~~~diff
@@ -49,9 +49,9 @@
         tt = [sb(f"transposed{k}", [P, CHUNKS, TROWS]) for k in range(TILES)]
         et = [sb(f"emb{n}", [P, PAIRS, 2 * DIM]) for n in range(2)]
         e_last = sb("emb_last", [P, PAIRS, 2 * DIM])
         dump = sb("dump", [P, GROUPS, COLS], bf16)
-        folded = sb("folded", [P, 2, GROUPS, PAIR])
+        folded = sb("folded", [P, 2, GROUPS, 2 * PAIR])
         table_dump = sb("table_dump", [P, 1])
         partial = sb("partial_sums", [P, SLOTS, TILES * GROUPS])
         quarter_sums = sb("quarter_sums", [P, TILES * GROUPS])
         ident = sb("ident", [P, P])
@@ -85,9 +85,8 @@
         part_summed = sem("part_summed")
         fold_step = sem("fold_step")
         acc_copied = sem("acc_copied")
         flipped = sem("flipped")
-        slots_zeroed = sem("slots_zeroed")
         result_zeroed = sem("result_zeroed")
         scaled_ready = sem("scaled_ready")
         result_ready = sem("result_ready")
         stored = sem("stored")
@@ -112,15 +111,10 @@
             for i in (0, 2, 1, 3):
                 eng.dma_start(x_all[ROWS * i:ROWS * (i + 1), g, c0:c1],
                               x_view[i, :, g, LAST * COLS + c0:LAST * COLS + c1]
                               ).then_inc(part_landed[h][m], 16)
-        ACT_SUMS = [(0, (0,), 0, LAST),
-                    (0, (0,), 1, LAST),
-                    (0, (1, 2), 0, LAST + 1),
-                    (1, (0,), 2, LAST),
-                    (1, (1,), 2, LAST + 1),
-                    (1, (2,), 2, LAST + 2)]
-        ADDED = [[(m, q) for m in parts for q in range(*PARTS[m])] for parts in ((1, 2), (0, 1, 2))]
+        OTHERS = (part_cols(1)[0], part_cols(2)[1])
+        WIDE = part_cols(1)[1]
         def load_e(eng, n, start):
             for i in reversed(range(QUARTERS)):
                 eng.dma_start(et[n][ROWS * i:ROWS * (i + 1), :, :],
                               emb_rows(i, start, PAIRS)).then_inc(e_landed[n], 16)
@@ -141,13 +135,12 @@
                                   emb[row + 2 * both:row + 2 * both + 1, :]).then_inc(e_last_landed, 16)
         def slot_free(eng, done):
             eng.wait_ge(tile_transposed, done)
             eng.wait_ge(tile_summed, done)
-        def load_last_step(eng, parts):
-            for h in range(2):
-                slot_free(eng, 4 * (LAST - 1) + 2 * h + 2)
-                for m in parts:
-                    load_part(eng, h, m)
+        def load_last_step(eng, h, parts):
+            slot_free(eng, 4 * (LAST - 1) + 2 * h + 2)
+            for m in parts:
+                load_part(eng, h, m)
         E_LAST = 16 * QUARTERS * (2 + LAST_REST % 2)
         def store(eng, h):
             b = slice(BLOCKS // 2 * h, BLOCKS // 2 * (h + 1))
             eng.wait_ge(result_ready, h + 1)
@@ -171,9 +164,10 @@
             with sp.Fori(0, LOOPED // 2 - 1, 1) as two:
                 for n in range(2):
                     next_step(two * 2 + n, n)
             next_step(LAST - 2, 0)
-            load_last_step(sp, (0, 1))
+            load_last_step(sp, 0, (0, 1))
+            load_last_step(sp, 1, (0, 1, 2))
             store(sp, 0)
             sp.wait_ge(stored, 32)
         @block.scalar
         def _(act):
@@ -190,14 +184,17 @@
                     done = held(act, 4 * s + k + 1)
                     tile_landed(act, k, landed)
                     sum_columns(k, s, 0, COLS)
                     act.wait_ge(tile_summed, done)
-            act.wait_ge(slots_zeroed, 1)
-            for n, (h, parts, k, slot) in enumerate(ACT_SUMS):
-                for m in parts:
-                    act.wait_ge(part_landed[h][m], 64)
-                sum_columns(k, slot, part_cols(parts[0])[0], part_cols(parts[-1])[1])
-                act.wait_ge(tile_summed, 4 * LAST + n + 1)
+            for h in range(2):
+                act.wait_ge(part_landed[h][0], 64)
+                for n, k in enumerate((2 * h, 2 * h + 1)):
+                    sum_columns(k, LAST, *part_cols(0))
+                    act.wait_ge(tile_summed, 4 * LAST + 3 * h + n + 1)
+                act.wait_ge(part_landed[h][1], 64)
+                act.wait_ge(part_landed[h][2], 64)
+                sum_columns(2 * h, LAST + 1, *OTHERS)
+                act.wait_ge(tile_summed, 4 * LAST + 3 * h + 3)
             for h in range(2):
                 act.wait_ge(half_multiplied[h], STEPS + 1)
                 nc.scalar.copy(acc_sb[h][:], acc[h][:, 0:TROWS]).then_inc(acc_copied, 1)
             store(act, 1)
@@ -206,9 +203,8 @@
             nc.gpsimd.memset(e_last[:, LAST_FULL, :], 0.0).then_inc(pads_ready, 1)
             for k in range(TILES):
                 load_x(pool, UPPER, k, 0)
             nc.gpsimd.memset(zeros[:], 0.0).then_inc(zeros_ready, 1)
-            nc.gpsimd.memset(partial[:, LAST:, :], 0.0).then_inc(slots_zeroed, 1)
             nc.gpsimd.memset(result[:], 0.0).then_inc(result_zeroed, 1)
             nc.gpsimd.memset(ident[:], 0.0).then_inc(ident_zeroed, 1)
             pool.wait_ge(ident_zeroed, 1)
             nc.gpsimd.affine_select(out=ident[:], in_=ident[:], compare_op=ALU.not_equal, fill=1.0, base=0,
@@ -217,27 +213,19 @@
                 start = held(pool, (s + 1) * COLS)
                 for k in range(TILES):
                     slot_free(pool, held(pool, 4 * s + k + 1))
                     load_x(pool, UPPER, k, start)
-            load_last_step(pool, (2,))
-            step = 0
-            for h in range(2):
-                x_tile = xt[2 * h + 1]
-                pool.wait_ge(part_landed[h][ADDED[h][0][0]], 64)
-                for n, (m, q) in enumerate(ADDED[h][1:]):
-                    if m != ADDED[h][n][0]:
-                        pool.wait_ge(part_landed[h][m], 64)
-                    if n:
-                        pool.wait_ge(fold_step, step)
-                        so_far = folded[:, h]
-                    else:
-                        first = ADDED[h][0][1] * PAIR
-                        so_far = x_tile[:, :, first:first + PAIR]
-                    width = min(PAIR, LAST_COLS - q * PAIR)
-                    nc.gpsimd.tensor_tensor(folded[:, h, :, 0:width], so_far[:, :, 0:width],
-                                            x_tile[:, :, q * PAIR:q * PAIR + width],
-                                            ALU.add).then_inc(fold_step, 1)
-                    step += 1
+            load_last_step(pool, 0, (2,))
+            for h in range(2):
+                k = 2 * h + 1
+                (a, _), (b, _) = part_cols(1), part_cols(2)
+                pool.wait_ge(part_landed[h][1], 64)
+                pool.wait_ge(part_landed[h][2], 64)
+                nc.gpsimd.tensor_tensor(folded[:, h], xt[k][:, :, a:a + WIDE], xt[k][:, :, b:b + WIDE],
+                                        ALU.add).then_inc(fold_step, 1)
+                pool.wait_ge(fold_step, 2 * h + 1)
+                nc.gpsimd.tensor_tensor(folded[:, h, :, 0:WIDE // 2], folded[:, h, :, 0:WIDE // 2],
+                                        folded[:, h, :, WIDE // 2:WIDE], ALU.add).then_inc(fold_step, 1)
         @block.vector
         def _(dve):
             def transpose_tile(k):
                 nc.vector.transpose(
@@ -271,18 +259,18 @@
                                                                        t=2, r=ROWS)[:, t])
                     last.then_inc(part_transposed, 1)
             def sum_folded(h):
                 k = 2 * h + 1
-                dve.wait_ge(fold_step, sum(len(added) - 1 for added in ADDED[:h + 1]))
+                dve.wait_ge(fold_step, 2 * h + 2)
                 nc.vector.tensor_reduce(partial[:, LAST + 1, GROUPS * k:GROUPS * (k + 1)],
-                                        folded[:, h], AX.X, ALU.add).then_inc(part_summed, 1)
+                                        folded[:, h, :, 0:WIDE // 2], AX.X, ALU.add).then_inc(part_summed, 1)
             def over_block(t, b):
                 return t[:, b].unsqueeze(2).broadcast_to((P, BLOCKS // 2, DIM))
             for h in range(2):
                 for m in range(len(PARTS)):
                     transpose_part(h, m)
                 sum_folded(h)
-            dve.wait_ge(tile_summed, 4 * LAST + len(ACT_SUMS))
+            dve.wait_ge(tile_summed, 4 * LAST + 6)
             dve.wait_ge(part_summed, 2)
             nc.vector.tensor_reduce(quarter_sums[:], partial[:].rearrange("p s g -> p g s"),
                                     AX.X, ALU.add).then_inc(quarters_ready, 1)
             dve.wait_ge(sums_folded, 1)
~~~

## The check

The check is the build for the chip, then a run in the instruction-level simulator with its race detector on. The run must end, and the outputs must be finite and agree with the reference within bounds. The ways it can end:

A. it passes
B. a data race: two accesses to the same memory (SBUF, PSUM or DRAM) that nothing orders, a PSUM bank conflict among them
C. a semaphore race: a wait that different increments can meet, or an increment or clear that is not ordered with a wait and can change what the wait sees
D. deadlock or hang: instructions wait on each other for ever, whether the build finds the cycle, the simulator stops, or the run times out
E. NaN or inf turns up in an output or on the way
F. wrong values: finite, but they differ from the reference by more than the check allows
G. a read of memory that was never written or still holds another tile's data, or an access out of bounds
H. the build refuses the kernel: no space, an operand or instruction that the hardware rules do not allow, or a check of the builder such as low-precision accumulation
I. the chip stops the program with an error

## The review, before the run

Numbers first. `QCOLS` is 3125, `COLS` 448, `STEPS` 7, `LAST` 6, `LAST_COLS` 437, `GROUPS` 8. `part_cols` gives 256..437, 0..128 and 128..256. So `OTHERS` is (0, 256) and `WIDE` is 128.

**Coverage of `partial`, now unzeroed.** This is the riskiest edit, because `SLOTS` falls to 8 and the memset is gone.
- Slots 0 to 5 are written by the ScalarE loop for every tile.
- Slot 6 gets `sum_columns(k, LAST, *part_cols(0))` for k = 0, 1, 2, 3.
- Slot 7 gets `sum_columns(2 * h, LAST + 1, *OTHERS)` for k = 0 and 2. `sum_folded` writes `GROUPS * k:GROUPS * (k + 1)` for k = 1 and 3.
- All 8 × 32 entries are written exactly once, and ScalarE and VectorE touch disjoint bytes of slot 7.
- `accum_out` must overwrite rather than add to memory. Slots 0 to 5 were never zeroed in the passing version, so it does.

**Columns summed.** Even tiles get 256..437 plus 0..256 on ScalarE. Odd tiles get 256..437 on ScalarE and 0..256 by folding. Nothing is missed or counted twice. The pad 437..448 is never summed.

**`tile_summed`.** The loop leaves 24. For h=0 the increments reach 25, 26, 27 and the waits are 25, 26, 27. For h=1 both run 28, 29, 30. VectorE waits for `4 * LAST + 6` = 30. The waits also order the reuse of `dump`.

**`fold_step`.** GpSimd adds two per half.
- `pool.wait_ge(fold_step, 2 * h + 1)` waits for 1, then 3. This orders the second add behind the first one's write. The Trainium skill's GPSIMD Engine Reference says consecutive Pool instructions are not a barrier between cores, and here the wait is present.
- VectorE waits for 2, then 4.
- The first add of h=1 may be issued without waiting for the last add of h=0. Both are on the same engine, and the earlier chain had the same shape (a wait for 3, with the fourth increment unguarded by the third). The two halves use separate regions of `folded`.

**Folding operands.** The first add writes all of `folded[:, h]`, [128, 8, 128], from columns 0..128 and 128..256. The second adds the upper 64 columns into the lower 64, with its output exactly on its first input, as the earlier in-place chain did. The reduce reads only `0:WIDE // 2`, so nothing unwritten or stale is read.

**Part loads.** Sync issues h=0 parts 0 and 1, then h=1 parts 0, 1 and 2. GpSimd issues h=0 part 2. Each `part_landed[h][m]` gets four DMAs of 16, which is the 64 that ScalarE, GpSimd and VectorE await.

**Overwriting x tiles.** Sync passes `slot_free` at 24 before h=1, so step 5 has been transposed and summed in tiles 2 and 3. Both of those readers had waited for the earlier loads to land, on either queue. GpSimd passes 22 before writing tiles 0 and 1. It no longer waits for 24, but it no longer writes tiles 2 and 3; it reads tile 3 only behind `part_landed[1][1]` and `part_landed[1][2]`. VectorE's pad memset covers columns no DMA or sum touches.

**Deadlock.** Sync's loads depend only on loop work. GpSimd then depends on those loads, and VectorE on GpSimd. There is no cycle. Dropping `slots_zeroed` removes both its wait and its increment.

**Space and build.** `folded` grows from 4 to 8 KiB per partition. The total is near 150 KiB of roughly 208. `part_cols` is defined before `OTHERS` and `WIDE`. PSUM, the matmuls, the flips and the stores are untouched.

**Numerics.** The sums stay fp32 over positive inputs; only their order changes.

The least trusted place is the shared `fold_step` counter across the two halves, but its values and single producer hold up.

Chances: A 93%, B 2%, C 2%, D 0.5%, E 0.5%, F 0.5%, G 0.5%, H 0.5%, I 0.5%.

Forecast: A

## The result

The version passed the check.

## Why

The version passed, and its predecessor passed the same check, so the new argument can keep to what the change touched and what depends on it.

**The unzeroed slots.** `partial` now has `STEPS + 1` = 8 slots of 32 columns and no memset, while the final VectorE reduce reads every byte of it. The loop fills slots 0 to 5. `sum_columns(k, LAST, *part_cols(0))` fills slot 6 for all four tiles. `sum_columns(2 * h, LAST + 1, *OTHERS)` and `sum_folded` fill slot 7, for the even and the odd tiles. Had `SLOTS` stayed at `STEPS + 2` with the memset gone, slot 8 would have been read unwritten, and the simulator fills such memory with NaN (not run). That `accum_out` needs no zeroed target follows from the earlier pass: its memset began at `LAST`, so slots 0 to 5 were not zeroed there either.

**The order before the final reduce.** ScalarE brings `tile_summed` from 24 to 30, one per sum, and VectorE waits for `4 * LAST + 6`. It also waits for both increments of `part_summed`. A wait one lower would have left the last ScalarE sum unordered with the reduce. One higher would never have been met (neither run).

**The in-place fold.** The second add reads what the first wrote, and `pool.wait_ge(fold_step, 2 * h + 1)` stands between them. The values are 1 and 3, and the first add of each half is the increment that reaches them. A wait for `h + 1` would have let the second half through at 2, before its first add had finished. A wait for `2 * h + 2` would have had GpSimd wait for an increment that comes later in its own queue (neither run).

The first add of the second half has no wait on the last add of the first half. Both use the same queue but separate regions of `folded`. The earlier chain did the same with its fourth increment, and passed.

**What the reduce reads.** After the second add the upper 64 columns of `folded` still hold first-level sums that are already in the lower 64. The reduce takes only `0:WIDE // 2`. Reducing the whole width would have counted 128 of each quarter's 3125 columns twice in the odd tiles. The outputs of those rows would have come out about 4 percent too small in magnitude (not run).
##########
- Exercise
What you return must be an exact retyping of the lines above starting at the line with "## The result" and ending at the line with "The version passed, and", and nothing besides.

- Exercise output
## The result

The version passed the check.

## Why

The version passed, and its predecessor passed the same check, so the new argument can keep to what the change touched and what depends on it.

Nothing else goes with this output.